# WHAT YOU NEED TO DO:
From the data below, set down exactly the lines between the one holding "pool.iota(rows3[:, :, HX" and the one holding "pool.iota(pair_exp[n * REST:(n", inclusive, and no others.

# EXERCISE INPUTS:
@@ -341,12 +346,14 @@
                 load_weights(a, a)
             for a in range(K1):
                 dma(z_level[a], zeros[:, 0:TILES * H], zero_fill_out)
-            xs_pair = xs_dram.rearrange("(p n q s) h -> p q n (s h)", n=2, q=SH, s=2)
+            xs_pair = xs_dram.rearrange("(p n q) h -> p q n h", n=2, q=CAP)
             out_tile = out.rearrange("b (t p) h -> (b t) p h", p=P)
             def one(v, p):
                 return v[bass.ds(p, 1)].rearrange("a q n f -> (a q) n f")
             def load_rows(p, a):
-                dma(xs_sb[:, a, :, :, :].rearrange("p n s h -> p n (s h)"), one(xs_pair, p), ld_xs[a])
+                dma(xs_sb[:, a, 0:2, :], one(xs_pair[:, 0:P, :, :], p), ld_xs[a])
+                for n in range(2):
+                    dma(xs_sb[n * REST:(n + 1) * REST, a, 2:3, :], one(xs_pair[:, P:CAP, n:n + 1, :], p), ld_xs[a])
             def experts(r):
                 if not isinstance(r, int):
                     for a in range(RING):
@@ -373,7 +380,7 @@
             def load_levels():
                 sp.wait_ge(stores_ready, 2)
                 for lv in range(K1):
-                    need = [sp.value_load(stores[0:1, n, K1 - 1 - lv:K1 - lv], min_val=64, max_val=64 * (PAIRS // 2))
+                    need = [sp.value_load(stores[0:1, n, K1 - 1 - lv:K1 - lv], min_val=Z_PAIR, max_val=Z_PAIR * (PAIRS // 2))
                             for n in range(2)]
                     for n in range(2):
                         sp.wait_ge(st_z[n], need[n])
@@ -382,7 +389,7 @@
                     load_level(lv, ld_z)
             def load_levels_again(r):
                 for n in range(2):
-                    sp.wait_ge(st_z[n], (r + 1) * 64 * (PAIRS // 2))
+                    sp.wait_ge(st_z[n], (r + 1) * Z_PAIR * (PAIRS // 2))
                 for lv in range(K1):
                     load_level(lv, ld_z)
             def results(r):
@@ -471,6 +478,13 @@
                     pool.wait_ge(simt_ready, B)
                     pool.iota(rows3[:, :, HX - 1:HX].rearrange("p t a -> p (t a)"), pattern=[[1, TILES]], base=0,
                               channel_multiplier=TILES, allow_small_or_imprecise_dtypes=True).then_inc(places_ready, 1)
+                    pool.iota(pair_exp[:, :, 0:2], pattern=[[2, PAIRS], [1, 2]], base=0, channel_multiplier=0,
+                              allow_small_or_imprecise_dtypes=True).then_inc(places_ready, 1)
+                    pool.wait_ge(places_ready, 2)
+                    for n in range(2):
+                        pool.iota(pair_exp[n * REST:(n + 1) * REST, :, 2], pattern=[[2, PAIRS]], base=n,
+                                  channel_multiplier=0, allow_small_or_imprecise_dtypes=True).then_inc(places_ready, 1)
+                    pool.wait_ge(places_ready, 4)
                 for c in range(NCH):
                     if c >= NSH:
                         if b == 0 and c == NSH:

# THE ANSWER:
                     pool.iota(rows3[:, :, HX - 1:HX].rearrange("p t a -> p (t a)"), pattern=[[1, TILES]], base=0,
                               channel_multiplier=TILES, allow_small_or_imprecise_dtypes=True).then_inc(places_ready, 1)
+                    pool.iota(pair_exp[:, :, 0:2], pattern=[[2, PAIRS], [1, 2]], base=0, channel_multiplier=0,
+                              allow_small_or_imprecise_dtypes=True).then_inc(places_ready, 1)
+                    pool.wait_ge(places_ready, 2)
+                    for n in range(2):
+                        pool.iota(pair_exp[n * REST:(n + 1) * REST, :, 2], pattern=[[2, PAIRS]], base=n,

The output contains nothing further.